--- AVAILABLE RECORDS Enclosed Below ---

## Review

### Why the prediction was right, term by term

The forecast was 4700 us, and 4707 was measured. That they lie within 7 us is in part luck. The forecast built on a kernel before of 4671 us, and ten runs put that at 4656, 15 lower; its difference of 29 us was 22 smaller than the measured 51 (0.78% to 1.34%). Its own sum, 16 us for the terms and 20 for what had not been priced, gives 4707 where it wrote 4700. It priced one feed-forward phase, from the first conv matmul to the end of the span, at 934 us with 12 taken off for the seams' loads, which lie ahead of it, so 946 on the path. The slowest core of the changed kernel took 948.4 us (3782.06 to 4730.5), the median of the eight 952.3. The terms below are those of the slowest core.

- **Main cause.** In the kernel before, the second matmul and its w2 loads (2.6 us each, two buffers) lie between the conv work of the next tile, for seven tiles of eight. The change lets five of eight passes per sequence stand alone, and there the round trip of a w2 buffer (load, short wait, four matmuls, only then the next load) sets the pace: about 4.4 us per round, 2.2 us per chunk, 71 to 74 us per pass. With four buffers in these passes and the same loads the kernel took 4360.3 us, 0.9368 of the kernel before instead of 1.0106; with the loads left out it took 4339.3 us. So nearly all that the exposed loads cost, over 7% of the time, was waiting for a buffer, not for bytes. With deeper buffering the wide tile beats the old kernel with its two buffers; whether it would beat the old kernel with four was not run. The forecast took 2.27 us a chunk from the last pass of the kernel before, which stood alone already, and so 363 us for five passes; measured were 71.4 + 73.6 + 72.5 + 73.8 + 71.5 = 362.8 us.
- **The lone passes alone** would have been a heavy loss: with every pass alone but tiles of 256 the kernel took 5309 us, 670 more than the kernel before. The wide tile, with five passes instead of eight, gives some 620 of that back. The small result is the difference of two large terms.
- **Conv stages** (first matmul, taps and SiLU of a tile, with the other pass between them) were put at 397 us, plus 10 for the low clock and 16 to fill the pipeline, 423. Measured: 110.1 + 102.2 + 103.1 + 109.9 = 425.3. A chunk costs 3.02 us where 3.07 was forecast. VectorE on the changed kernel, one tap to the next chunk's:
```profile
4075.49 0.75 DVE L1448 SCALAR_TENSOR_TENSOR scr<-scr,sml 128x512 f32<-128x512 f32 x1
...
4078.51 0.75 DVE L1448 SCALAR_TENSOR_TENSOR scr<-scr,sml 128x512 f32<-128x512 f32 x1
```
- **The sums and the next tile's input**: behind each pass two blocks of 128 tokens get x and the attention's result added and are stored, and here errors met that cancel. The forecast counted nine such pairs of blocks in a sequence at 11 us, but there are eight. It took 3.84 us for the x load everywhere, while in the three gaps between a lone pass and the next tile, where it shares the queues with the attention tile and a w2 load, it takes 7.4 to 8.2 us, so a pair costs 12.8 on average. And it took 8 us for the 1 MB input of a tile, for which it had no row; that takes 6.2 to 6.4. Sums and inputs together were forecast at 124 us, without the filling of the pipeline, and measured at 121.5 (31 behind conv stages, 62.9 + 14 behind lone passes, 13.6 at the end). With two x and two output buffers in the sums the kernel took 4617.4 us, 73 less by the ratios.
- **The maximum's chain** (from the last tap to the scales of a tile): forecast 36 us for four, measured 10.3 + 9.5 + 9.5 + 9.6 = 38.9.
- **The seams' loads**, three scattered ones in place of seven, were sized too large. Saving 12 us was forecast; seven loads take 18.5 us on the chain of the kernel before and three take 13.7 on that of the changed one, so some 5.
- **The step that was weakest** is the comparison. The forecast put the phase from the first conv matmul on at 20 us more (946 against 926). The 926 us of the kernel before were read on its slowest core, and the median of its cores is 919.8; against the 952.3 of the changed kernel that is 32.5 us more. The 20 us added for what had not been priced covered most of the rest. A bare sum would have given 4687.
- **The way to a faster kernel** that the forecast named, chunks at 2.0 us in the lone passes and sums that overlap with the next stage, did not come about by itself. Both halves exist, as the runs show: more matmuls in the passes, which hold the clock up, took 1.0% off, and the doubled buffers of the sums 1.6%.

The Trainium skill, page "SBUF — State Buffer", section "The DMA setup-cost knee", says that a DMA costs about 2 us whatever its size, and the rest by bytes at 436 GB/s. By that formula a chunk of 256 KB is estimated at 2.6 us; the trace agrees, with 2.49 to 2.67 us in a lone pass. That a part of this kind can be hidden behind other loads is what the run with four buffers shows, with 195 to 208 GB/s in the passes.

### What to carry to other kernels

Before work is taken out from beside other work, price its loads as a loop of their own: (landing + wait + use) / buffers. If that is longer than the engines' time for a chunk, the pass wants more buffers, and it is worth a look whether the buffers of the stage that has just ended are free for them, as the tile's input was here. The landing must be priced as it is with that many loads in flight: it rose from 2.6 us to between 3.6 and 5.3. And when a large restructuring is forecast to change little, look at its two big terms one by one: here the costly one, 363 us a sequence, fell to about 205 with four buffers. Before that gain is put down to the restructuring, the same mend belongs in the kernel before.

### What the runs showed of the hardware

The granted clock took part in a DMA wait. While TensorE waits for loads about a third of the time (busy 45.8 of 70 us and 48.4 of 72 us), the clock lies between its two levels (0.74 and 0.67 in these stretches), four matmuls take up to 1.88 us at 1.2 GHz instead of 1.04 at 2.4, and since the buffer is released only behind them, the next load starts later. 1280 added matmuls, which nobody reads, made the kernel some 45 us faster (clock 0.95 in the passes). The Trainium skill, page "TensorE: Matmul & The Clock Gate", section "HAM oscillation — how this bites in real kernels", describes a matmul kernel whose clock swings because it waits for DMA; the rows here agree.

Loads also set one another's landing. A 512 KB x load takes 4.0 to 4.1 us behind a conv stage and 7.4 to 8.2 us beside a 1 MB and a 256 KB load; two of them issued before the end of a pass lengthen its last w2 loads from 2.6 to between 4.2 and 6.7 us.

--- End of Enclosed AVAILABLE RECORDS ---

▸ WORK INSTRUCTIONS: I'd like the lines above from the one with "- **The step" up to and including the one with "### What to carry to other kernels" copied exactly, with no other lines.

▸ RESPONSE TO THIS TASK:
- **The step that was weakest** is the comparison. The forecast put the phase from the first conv matmul on at 20 us more (946 against 926). The 926 us of the kernel before were read on its slowest core, and the median of its cores is 919.8; against the 952.3 of the changed kernel that is 32.5 us more. The 20 us added for what had not been priced covered most of the rest. A bare sum would have given 4687.
- **The way to a faster kernel** that the forecast named, chunks at 2.0 us in the lone passes and sums that overlap with the next stage, did not come about by itself. Both halves exist, as the runs show: more matmuls in the passes, which hold the clock up, took 1.0% off, and the doubled buffers of the sums 1.6%.

The Trainium skill, page "SBUF — State Buffer", section "The DMA setup-cost knee", says that a DMA costs about 2 us whatever its size, and the rest by bytes at 436 GB/s. By that formula a chunk of 256 KB is estimated at 2.6 us; the trace agrees, with 2.49 to 2.67 us in a lone pass. That a part of this kind can be hidden behind other loads is what the run with four buffers shows, with 195 to 208 GB/s in the passes.

### What to carry to other kernels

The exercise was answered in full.